Prenumeration
ViaCon Group AB (publ) (“ViaCon”, or the “Issuer”) announces that, pursuant to a written procedure initiated on 21 August 2025 in respect of its EUR 100 million Senior Secured Callable Floating Rate Bonds due November 2025 with ISIN SE0016844617 (the “Bonds”), the requested extension to the maturity date and further amendments to the terms and conditions of the Bonds (the “Terms and Conditions”) have been approved.
The quorum and majority requirements required to approve the Proposal (as defined in the Notice) as set out in the notice of written procedure dated 21 August 2025 (the “Notice) have been met. Subject to the satisfaction of the Conditions Precedent (as defined in the Notice), the Terms and Conditions will be amended to, inter alia, extend the final redemption date of the Bonds by 30 months to 4 May 2028 and partially redeem EUR 5.75 million of the Bonds pro rata at par.
The amendments to the Terms and Conditions will become effective upon satisfaction of the Conditions Precedent (as defined in the Notice) including, inter alia, the injection by FSN Capital Fund V of a shareholder contribution of EUR 12.5 million into ViaCon.
The payment of the Consent Fee (as defined in the Notice) is conditional upon satisfaction of the Conditions Precedent (as defined in the Notice).
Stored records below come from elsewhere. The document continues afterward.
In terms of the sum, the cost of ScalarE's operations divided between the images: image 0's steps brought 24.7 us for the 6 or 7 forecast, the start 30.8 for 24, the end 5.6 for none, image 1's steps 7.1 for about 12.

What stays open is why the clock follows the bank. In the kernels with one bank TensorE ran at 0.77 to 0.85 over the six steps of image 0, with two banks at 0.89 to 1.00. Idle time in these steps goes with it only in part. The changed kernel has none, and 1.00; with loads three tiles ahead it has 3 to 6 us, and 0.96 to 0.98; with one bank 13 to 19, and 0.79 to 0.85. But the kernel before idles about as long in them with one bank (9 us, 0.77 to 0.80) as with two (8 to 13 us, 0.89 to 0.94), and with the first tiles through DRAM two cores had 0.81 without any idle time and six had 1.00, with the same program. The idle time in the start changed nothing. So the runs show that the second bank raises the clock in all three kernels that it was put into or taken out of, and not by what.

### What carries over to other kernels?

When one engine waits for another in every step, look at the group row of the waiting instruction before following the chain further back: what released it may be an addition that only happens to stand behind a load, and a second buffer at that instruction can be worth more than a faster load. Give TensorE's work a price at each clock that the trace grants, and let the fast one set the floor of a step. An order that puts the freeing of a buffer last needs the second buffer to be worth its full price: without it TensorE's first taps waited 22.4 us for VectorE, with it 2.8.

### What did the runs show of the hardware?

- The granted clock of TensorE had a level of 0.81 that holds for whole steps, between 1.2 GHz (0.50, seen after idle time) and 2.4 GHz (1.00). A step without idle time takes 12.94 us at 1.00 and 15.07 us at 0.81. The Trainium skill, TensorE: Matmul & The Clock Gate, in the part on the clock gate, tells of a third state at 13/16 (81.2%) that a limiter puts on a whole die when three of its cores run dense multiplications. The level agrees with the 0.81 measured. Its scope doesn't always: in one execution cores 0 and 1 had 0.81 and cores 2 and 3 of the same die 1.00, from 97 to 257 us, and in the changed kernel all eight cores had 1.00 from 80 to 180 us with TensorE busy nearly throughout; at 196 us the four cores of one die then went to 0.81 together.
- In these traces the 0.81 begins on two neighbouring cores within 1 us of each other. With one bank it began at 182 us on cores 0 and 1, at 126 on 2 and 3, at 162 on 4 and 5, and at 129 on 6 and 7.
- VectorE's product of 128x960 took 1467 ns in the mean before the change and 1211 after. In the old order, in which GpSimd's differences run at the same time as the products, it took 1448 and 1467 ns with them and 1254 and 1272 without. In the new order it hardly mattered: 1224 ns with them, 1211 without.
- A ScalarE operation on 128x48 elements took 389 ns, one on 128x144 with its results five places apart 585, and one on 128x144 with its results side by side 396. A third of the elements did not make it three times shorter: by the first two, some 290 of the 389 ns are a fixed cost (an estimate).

A further description of the amendments to the Terms and Conditions and the conditions to their effectiveness is contained in the Notice, which is available at the Issuer’s website (www.viacongroup.com) and the agent’s, Nordic Trustee & Agency AB (publ), website (www.nordictrustee.com).
For the purpose of the written procedure, DNB Carnegie Investment Bank AB has acted as debt adviser to the Issuer, Gernandt & Danielsson Advokatbyrå KB has acted as legal advisor to the bondholders and White & Case Advokat AB has acted as legal advisor to the Issuer.